LIKE NOTHING BEFORE
Is there anything left in fashion that is truly transgressive, any taboo that’s been left untouched? Last month, for his Spring 2017 ready-to-wear collection, Hood by Air (HBA) designer Shayne Oliver delivered powerfully disruptive designs that overturned conventions of gender, class, race and taste. HBA makes sophisticated separates
(sweatshirts, track pants, hooker heels, hightops) for knowing young creatives. At a time when many designers (Rick Owens, Kanye West) present high fashion with street inflections, HBA brings street-wise clothes into the world of high fashion.

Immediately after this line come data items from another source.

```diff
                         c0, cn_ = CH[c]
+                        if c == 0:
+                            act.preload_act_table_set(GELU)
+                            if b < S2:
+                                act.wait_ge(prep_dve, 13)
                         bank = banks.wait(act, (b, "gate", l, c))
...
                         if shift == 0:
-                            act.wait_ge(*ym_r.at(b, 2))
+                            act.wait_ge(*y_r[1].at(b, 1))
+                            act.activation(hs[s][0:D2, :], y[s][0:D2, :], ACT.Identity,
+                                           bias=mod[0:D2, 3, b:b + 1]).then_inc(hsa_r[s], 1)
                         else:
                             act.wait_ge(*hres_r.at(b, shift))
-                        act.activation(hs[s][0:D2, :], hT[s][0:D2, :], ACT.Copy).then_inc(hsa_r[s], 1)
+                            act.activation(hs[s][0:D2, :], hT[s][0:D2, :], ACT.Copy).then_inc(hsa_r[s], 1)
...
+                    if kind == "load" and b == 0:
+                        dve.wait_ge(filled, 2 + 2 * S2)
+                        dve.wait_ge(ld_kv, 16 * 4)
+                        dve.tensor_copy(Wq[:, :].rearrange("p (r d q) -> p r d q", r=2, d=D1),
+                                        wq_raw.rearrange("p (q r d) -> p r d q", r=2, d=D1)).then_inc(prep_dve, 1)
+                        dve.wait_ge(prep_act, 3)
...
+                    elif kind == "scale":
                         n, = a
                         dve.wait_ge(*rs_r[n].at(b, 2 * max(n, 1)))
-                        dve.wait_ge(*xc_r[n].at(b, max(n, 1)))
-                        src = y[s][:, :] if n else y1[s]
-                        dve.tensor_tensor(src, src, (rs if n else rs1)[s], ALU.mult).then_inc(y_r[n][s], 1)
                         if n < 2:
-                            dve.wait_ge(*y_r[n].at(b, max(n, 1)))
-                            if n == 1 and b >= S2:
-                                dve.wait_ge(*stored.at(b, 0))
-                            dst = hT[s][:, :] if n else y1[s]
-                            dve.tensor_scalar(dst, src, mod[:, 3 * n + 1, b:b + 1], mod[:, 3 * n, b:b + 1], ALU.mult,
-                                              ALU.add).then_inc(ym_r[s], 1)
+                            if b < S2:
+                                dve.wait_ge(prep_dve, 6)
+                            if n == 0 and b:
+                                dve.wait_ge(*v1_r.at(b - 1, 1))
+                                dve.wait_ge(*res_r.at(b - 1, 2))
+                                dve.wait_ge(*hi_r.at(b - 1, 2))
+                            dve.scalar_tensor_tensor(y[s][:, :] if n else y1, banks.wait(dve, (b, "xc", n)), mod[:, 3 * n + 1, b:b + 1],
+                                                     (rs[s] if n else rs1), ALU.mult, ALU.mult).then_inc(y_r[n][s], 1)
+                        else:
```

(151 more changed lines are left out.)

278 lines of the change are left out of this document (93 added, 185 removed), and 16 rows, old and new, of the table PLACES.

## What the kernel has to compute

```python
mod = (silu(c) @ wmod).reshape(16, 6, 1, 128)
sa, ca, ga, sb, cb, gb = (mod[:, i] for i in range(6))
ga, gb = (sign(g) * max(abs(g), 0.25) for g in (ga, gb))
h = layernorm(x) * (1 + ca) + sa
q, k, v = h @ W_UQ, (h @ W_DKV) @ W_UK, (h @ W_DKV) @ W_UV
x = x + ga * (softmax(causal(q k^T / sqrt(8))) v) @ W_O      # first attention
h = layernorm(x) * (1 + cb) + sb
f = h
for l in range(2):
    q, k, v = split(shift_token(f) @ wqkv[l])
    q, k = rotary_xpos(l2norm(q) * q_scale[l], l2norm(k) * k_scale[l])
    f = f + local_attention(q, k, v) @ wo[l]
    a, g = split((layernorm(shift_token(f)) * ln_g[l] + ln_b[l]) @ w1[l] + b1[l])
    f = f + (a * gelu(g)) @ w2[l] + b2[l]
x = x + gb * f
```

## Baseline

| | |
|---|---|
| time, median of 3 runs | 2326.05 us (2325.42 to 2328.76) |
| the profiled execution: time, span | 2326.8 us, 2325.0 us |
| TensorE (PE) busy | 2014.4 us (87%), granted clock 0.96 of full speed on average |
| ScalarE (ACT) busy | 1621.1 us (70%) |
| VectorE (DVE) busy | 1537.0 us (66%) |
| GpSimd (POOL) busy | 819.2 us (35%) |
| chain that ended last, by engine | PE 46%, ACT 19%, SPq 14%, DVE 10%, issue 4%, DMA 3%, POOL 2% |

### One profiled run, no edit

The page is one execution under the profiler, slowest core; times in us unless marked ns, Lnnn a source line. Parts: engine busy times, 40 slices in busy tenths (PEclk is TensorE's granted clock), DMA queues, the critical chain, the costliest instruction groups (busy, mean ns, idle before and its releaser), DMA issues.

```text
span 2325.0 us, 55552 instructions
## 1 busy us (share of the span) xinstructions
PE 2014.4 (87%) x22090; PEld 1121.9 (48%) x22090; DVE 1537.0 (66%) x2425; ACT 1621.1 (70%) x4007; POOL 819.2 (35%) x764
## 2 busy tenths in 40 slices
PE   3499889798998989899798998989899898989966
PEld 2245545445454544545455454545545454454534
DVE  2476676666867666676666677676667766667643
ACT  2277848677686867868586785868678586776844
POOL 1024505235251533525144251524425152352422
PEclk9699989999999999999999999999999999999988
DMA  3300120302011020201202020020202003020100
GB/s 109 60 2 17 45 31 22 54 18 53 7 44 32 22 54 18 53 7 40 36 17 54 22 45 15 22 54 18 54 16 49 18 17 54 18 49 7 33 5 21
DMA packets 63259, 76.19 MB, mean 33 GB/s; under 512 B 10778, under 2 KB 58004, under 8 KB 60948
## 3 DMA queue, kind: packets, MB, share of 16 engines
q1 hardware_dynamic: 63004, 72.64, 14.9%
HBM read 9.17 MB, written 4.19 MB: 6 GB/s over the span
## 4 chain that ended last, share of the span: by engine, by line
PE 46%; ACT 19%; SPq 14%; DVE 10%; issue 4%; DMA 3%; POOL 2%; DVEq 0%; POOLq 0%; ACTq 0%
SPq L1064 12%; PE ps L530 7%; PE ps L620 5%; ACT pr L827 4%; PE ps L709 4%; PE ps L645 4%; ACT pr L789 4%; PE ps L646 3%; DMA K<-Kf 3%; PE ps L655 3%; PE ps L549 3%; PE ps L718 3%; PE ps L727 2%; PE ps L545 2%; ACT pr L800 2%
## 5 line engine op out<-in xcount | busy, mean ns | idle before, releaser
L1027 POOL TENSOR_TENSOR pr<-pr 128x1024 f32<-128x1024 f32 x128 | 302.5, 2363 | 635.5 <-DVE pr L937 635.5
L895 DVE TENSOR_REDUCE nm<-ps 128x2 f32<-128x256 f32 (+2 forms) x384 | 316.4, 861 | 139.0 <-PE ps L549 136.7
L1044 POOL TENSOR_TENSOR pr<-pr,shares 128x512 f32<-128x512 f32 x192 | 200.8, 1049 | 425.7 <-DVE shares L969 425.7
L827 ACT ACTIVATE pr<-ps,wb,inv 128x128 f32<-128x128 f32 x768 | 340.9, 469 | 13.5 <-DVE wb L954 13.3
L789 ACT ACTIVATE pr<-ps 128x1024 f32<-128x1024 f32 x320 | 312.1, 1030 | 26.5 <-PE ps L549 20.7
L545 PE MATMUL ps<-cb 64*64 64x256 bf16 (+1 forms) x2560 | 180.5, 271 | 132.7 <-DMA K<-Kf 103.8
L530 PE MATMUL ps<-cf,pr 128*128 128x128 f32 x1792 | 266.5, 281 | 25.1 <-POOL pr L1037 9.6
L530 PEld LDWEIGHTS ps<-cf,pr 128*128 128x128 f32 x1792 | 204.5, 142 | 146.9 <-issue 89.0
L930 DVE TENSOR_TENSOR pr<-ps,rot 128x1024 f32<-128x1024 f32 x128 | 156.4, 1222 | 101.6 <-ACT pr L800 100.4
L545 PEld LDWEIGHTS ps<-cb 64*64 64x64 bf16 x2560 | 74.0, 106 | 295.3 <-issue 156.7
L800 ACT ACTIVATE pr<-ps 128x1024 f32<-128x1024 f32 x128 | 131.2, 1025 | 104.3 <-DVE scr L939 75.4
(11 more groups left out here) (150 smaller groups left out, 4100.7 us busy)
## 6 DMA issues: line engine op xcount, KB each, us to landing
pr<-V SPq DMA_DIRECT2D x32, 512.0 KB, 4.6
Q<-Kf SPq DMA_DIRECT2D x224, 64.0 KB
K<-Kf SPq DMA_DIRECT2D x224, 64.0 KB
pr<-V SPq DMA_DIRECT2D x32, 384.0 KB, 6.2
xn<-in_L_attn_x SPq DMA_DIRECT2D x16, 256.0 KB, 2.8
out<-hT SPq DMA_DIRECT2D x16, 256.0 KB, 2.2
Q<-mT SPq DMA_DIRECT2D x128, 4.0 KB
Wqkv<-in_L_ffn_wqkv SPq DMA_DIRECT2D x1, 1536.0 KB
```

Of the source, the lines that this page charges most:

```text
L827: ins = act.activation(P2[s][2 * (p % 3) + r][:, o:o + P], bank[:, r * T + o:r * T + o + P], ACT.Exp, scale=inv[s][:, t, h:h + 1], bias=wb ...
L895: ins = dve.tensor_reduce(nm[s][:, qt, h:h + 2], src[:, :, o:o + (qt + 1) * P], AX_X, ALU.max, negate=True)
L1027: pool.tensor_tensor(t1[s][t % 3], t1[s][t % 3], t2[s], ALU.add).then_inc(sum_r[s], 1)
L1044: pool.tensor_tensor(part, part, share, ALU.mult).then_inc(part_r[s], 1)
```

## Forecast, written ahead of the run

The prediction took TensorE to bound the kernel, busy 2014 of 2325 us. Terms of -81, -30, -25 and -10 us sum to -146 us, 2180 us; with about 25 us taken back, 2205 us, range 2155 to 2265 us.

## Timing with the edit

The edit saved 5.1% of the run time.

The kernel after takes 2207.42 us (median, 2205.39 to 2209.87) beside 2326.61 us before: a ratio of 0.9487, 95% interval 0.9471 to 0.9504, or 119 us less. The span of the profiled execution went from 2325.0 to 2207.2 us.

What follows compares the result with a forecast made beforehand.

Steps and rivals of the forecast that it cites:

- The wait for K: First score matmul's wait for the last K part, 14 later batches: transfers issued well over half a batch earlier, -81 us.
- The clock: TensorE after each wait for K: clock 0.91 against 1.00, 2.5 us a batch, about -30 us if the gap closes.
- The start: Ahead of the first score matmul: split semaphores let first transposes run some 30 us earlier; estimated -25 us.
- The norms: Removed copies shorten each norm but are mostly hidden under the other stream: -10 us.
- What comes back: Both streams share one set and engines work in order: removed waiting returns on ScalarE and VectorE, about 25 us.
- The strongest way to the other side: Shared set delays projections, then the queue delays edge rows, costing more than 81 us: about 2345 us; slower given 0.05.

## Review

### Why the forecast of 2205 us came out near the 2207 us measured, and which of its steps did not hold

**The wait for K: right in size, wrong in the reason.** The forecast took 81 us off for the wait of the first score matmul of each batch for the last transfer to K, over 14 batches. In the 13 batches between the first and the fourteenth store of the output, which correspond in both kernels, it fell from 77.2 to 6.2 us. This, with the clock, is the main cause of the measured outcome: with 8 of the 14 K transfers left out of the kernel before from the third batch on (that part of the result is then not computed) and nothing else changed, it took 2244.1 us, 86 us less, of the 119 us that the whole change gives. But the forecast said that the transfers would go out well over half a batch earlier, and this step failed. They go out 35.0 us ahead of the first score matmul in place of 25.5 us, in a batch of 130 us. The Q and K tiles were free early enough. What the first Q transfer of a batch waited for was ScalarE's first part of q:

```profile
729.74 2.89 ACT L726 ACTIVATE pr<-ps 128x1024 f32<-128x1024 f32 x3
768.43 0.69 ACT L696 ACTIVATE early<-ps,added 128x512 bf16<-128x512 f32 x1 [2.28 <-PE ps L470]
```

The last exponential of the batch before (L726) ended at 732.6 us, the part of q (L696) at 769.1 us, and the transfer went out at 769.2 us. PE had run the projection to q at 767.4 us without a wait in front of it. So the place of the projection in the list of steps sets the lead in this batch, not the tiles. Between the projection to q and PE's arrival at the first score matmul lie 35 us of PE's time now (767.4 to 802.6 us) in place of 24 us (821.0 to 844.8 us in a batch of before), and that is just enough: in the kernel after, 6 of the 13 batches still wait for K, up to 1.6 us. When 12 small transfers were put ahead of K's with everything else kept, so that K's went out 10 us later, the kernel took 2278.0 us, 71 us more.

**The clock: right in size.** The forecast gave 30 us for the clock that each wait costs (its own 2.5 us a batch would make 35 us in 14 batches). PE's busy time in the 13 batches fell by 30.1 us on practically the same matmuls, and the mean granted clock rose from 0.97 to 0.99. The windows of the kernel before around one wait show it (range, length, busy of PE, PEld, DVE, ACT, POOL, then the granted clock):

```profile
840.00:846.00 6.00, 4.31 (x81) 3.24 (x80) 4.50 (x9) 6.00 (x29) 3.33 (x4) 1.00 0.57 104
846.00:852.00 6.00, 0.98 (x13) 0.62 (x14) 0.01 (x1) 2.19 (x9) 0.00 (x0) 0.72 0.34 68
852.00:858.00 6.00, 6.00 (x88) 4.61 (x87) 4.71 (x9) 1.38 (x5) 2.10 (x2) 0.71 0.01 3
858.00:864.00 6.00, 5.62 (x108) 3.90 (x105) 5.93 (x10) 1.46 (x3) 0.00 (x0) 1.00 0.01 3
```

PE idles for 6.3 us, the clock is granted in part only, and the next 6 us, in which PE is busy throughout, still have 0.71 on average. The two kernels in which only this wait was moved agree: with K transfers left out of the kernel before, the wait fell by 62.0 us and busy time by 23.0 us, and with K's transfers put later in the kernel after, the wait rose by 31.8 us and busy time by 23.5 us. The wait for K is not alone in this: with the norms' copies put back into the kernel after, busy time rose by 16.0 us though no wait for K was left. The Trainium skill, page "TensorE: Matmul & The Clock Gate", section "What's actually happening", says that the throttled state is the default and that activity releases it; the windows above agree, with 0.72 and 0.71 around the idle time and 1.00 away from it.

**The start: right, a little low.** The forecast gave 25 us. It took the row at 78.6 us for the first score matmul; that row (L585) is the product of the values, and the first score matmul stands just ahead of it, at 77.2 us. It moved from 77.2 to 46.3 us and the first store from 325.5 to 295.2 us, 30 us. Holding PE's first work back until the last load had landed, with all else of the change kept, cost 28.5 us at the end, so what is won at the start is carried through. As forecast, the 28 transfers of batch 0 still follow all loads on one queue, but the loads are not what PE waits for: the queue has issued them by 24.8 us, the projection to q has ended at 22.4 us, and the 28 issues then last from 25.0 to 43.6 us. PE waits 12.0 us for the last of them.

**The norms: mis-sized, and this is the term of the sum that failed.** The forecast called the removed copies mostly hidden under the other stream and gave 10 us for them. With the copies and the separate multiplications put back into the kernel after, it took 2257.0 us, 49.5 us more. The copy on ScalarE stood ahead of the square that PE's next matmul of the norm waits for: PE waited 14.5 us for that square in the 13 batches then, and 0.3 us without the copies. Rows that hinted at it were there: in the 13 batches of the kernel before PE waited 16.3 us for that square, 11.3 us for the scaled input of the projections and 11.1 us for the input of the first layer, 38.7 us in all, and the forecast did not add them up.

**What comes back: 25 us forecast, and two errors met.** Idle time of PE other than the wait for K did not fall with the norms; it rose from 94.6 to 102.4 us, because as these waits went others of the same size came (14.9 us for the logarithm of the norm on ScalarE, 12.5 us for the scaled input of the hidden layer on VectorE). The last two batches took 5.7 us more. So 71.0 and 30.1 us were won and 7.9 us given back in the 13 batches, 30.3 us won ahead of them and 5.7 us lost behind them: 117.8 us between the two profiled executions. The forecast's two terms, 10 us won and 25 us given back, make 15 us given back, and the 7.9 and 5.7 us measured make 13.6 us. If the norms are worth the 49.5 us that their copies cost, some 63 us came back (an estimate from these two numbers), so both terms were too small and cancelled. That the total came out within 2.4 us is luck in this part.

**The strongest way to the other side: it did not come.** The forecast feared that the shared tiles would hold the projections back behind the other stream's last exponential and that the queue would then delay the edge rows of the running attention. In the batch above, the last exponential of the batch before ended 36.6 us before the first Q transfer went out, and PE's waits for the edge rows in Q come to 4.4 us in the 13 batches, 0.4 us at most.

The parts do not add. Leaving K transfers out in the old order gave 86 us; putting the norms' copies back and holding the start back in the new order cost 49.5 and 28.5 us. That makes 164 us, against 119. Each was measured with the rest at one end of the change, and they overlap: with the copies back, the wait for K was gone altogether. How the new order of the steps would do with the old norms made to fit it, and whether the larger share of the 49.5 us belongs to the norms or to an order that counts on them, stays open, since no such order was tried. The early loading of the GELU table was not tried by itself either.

HBA garments make a bigger impression on the runway than they do in ads and on real people. At first glance the ensembles look like outrageous feats of styling. Models in the recent show wore minimal makeup, with hair that was slicked back with
Vaseline or capped with a clear, waxy film. They looked as if they’d just awoken after a late, rough night. Men wore long, brilliantly-colored quilted satin robes, the kind boxers wear entering the ring, wide open, over black briefs, with fireman boots. Women wore parachute jumpsuits, in slithering nylon, pulled and belted around the waist like skirts. Both men and women wore cleanly tailored white dress shirts, folded, with black ties, looped around the neck like aprons.
Oliver’s aim is not to shock, but to assert something new and true. He’s a poet, and the garments, in addition to disrupting ideas about gender and grooming, disrupt the fundamental syntax of tailoring. Suit jackets are constructed like garment bags, from clear plastic with rounded shoulders. A pair of fluid silver pants falls straight at the right leg and balloons around the left leg. A womens miniskirt is assembled from three trouser waistbands, with pockets, stacked on top of one another. The most photographed piece of the show – and of all New York Fashion Week – was a pair of cowboy boots, itself a loaded iconography, with backward-facing boots attached at the heel. It’s simple, bold and brilliant. And it’s something we haven’t seen before.